De rechtbank heeft in een eindvonnis in de hoofdzaak van heden de vorderingen van Rabobank toegewezen en de tegenvorderingen van [B] afgewezen. De vorderingen van Rabobank tegen [A] in deze vrijwaringszaak zullen gelet op die stand van zaken worden afgewezen, omdat Rabobank [A] enkel in vrijwaring heeft gedagvaard voor het geval dat haar vorderingen tegen [B] in de hoofdzaak zouden worden afgewezen.
Proceskosten
3.4.
Rabobank zal als de in het ongelijk gestelde partij in de proceskosten worden veroordeeld. Anders dan Rabobank betoogt, ziet de rechtbank in de (proces)houding van [A] geen aanleiding om van dit uitgangspunt af te wijken.
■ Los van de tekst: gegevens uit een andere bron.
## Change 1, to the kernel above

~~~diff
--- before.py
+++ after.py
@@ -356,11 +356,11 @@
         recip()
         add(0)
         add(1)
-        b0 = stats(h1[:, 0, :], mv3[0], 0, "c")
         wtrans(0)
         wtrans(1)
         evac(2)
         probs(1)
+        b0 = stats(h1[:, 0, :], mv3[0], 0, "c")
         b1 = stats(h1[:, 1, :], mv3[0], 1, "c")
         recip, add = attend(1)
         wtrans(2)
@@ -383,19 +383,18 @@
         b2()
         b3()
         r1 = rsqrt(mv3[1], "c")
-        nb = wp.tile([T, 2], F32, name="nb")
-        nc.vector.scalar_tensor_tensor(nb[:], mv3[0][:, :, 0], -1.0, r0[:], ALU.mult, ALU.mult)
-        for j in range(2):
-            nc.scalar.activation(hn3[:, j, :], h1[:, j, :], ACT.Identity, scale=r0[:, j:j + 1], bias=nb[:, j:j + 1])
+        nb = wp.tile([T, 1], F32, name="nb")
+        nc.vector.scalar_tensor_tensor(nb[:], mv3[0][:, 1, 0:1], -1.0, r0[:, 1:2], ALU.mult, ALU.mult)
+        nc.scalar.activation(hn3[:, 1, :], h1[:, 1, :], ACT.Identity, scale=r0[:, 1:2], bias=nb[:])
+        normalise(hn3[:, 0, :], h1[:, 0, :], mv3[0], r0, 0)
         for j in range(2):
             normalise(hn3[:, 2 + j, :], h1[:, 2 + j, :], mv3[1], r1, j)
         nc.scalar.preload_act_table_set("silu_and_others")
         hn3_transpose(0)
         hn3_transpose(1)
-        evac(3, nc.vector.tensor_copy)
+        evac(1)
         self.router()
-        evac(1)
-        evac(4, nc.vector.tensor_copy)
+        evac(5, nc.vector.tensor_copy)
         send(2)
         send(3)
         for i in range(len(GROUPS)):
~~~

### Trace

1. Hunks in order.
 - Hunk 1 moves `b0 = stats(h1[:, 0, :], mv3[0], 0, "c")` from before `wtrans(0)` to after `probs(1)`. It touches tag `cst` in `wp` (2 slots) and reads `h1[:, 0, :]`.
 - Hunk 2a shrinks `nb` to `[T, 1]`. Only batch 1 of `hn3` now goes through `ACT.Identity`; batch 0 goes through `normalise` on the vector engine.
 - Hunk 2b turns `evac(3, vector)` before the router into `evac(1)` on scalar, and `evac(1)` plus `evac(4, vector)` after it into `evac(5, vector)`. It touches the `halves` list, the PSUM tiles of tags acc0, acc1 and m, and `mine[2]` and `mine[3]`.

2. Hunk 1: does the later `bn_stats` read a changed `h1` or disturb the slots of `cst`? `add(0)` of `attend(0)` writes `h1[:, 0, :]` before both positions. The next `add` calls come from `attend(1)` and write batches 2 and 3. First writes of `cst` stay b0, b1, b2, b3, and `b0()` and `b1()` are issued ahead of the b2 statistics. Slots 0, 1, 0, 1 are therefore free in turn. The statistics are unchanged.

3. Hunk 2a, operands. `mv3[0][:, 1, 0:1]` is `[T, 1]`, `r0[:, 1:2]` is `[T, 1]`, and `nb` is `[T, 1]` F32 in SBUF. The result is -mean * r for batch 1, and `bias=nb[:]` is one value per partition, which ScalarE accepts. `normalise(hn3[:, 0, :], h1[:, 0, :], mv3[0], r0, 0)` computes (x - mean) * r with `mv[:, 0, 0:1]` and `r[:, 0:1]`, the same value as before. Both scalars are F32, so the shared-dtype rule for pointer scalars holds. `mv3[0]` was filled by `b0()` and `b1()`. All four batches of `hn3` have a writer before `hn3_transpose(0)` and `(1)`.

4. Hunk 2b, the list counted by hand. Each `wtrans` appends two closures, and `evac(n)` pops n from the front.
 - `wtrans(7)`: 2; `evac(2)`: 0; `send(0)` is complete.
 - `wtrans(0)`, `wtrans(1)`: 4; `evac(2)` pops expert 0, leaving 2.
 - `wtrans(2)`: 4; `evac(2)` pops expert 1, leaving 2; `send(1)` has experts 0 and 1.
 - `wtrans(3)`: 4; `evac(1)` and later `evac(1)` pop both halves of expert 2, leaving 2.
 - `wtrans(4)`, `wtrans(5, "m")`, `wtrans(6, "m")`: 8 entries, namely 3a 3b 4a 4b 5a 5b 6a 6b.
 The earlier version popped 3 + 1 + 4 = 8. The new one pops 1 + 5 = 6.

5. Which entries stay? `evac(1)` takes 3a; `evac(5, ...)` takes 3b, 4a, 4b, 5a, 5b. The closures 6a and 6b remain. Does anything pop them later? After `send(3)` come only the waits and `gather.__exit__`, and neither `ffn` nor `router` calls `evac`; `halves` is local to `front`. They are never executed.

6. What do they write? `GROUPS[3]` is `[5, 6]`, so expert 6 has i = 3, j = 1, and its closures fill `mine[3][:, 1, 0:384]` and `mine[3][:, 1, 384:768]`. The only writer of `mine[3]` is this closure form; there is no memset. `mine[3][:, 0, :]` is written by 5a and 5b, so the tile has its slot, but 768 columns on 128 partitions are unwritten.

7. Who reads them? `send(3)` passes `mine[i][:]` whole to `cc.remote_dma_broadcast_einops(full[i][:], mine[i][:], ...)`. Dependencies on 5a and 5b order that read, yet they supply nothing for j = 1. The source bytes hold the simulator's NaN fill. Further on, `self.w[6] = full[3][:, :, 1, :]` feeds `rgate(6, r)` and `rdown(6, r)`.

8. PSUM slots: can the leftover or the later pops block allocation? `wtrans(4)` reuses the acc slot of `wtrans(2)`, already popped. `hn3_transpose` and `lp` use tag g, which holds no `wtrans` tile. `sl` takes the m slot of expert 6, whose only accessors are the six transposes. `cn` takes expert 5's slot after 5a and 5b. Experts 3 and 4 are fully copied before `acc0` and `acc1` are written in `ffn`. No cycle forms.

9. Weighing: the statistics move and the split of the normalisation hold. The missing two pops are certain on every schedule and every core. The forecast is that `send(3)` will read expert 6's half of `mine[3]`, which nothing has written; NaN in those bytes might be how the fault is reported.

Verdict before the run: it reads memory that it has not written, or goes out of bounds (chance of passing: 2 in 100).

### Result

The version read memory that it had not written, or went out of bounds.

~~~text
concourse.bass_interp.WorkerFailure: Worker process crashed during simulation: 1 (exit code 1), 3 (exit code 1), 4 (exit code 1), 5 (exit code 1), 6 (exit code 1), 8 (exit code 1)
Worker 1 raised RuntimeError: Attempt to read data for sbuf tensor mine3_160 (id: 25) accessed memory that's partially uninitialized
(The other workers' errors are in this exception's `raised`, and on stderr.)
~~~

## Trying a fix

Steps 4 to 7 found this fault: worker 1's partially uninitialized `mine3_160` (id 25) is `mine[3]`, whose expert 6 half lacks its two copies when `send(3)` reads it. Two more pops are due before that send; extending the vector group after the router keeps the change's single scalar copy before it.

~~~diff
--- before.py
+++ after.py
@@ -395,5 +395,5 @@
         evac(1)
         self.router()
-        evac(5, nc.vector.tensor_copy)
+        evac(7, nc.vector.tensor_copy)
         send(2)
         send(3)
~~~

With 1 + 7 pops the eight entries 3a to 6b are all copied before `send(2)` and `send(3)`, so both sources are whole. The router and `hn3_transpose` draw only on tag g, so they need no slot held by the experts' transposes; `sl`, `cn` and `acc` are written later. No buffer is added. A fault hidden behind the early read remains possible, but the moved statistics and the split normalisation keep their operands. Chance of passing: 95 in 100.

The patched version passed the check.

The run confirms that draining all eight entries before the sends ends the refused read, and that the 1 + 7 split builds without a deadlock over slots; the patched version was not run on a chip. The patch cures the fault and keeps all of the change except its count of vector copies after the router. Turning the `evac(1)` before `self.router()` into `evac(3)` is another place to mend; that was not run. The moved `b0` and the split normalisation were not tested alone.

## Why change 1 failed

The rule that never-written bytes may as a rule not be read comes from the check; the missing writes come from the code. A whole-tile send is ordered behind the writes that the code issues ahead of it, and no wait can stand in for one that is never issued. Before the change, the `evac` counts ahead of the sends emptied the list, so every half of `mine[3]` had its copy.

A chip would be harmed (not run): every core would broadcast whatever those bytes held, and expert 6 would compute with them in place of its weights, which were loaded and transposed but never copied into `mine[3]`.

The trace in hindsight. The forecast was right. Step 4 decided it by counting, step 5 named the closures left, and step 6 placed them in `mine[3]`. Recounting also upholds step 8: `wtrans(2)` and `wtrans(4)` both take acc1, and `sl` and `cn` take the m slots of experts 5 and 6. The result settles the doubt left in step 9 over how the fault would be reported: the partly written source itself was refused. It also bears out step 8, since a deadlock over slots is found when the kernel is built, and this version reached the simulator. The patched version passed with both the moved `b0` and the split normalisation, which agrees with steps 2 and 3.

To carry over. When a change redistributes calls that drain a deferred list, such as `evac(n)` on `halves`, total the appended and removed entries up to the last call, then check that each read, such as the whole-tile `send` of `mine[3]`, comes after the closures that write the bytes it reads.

De kosten aan de zijde van [A] worden tot op heden begroot op:
  • griffierecht € 895,00
  • salaris advocaat
Totaal € 4.237,00
in reconventie
3.5.
[A] vordert restitutie van de opbrengsten die Rabobank ter voldoening van haar vordering uit hoofde van de met [B] gesloten borgtochten op de woning van [A] heeft verhaald door uitwinning van het hypotheekrecht. Volgens [A] was Rabobank daartoe niet gerechtigd. Daarnaast vordert [A] schadevergoeding, omdat zij door Rabobank zou zijn gedwongen om de woning ver onder de marktwaarde te verkopen. [A] erkent dat de primaire grondslag van haar vorderingen (de niet-gebondenheid van [B] aan de borgtochten) met het arrest van het hof is komen te vervallen. Met het eindvonnis in de hoofdzaak geldt dit ook voor de subsidiaire grondslag van de vorderingen van [A] . In de hoofdzaak is immers het beroep van [B] op dwaling als grondslag voor vernietiging van de borgtochten afgewezen. [A] refereert zich aan dit oordeel van de rechtbank. Ter beoordeling blijft dan over het beroep van [A] op schending van de (bijzondere) zorgplicht door Rabobank bij de totstandkoming van zowel de hypotheekovereenkomsten met betrekking tot haar woning als de borgtochten met [B] als meer subsidiaire grondslag van haar vorderingen.
3.6.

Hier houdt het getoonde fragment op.